Chamberlain Stanley D, Wilson Joseph W, Deanda Felix, Patnaik Samarjit, Redman Anikó M, Yang Bin, Shewchuk Lisa, Sabbatini Peter, Leesnitzer M Anthony, Groy Arthur, Atkins Charity, Gerding Roseanne, Hassell Anne M, Lei Huangshu, Mook Robert A, Moorthy Ganesh, Rowand Jason L, Stevens Kirk L, Kumar Rakesh, Shotwell J Brad
GlaxoSmithKline, Oncology R&D, 5 Moore Drive, 3.4184.4B, PO Box 13398, Research Triangle Park, NC 27709-3398, USA.
Bioorg Med Chem Lett. 2009 Jan 15;19(2):469-73. doi: 10.1016/j.bmcl.2008.11.046. Epub 2008 Nov 18.

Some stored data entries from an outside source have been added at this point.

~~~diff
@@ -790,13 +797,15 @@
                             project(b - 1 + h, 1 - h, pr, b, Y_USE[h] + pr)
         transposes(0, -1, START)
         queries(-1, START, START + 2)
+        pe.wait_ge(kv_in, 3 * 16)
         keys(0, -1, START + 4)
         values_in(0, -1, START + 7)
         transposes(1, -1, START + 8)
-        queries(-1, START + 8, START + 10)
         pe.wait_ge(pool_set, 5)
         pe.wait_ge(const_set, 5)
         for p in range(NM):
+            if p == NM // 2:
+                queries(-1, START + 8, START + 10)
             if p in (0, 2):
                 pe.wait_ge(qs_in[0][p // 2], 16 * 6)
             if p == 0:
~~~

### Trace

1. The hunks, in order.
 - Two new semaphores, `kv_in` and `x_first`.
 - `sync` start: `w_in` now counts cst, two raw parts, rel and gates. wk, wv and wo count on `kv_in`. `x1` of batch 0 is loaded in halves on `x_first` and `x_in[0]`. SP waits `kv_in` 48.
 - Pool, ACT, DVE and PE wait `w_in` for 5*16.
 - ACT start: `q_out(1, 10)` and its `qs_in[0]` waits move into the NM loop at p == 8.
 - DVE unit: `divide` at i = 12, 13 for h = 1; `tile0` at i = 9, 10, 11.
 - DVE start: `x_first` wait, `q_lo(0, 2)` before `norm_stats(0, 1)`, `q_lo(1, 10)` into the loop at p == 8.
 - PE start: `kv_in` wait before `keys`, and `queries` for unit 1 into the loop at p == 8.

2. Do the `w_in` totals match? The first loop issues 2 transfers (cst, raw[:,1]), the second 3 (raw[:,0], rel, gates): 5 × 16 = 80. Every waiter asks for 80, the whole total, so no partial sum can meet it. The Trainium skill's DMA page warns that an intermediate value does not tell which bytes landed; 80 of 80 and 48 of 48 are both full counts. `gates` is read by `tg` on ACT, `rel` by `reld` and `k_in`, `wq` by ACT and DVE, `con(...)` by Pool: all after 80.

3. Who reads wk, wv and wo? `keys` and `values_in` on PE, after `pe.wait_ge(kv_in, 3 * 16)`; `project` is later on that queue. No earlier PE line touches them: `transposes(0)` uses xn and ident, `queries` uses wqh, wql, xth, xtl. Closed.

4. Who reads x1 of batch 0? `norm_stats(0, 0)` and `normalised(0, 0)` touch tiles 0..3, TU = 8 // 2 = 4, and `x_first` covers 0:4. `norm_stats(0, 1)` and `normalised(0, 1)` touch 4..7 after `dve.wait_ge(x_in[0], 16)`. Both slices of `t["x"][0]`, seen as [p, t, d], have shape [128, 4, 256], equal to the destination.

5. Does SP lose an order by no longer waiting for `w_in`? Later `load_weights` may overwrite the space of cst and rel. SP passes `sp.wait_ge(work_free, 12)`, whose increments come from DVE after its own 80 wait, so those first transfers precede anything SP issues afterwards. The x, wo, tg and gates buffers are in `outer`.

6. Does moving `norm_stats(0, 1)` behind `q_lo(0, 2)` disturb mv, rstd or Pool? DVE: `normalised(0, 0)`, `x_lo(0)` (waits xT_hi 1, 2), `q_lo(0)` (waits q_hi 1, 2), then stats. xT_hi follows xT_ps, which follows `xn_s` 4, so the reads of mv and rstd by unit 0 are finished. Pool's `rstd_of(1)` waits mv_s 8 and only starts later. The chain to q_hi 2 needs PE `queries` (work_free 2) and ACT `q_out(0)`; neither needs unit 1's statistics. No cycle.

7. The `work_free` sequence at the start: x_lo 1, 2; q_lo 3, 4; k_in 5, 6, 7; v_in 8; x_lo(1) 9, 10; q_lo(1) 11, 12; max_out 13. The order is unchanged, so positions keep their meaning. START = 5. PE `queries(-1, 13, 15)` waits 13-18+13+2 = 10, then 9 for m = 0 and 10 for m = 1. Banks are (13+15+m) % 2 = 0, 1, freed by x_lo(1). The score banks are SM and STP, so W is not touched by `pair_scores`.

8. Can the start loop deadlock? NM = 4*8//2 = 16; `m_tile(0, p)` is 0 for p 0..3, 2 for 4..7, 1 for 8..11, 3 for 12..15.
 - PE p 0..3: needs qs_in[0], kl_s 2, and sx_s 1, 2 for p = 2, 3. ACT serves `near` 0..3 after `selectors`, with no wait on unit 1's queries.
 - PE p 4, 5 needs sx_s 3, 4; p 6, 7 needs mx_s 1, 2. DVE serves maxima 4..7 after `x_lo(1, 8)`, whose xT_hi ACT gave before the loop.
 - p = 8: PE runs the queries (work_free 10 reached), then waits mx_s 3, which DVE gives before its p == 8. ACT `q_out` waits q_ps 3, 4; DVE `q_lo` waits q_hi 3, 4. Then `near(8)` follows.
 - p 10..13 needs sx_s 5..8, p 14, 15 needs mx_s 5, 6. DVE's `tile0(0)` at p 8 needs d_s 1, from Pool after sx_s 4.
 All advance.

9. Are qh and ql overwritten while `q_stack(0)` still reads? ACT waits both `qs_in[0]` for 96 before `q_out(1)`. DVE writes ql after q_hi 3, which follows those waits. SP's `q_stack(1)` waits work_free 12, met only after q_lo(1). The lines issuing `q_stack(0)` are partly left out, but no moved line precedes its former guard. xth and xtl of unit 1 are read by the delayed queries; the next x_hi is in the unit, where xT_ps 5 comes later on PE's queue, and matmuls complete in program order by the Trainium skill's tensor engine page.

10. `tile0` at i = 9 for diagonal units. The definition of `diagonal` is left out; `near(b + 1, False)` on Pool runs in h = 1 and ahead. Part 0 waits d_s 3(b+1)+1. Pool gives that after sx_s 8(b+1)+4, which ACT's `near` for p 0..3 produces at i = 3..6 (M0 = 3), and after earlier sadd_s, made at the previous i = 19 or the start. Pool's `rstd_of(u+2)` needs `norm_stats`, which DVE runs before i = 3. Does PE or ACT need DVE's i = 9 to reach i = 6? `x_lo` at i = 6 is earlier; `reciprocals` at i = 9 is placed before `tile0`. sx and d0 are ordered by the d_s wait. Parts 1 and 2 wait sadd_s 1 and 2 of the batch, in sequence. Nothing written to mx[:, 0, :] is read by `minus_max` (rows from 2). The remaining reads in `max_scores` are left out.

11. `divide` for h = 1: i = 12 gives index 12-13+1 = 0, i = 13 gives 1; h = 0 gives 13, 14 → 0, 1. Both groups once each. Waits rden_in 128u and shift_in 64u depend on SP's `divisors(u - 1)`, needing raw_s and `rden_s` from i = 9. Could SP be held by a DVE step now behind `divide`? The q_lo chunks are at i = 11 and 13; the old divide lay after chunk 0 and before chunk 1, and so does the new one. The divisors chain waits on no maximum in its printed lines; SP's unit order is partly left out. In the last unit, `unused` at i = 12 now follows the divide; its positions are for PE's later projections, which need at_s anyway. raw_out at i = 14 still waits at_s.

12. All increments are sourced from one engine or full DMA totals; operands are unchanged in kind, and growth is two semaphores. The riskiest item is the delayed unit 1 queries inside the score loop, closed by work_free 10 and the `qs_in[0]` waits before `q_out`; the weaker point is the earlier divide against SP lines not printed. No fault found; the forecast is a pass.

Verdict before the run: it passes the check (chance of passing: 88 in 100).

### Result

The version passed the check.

The evaluation of a series of 4,6-bis-anilino-1H-pyrrolo[2,3-d]pyrimidines as inhibitors of the IGF-1R (IGF-IR) receptor tyrosine kinase is reported. Examples demonstrate nanomolar potencies in in vitro enzyme and mechanistic cellular assays as well as promising in vivo pharmacokinetics in rat.
报道了一系列4,6-双苯胺基-1H-吡咯并[2,3-d]嘧啶作为胰岛素样生长因子1受体(IGF-1R)酪氨酸激酶抑制剂的评估情况。实例表明,其在体外酶学和细胞机制分析中具有纳摩尔级别的活性,并且在大鼠体内具有良好的药代动力学特性。